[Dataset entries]
____________________

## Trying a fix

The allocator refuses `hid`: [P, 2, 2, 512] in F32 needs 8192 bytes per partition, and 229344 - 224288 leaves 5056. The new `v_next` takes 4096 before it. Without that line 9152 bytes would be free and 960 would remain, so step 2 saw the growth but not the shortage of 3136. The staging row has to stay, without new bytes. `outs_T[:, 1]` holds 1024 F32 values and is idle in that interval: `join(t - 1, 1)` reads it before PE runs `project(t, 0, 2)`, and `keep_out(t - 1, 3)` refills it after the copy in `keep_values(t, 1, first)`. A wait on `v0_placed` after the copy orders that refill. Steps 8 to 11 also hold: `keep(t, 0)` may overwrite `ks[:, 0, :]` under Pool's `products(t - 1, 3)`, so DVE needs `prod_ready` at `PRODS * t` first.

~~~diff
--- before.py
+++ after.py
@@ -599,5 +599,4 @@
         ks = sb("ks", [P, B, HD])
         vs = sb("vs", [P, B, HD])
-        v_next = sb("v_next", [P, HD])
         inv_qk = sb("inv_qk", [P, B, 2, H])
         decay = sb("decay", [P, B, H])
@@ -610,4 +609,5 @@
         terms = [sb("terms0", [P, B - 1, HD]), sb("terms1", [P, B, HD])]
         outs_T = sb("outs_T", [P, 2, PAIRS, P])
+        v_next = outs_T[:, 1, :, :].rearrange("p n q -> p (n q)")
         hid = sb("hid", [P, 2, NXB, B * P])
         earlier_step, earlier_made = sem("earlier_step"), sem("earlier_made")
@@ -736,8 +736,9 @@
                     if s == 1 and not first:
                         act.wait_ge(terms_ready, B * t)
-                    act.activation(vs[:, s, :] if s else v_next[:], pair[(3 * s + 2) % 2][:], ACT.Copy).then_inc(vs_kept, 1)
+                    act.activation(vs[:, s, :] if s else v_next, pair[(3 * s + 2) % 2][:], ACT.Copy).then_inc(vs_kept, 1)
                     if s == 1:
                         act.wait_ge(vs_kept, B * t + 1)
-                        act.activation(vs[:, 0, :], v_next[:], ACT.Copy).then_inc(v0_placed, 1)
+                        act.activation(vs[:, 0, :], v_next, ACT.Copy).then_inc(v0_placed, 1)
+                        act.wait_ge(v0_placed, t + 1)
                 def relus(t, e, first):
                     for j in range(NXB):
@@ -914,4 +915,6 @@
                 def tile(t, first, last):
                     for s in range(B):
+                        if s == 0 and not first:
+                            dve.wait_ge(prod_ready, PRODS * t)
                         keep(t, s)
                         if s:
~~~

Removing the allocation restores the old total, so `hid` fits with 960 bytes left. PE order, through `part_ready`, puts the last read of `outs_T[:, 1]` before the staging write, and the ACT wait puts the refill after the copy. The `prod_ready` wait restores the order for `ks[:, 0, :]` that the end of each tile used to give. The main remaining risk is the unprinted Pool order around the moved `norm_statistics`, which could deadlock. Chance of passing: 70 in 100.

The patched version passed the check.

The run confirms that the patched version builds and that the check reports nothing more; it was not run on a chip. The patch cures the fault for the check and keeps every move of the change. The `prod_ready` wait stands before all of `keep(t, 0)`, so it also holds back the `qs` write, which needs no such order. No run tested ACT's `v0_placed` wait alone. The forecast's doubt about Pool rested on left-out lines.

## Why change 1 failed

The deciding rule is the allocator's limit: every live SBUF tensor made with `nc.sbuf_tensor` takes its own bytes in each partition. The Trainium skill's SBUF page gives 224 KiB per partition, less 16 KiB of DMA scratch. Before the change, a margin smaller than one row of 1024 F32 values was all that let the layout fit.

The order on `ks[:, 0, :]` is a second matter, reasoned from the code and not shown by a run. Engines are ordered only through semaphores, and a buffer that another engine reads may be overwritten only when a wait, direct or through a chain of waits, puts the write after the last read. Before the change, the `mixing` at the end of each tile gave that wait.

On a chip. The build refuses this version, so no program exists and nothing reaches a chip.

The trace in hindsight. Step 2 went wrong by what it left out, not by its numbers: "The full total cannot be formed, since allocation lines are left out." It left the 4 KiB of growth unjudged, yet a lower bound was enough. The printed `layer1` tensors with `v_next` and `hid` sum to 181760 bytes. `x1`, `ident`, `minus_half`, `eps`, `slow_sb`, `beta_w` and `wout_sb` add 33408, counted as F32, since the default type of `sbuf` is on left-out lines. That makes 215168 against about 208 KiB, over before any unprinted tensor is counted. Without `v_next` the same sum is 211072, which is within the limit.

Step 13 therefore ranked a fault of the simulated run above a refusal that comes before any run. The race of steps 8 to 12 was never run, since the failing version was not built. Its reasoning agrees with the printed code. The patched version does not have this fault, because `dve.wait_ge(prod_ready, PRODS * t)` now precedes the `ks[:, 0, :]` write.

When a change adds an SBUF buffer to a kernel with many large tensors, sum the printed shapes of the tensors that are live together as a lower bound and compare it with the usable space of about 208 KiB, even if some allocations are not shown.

____________________

EXERCISE DETAILS => Return every line of the preceding records in which the word "chip" appears.

ANSWER TO THIS EXERCISE =>
The run confirms that the patched version builds and that the check reports nothing more; it was not run on a chip. The patch cures the fault for the check and keeps every move of the change. The `prod_ready` wait stands before all of `keep(t, 0)`, so it also holds back the `qs` write, which needs no such order. No run tested ACT's `v0_placed` wait alone. The forecast's doubt about Pool rested on left-out lines.
On a chip. The build refuses this version, so no program exists and nothing reaches a chip.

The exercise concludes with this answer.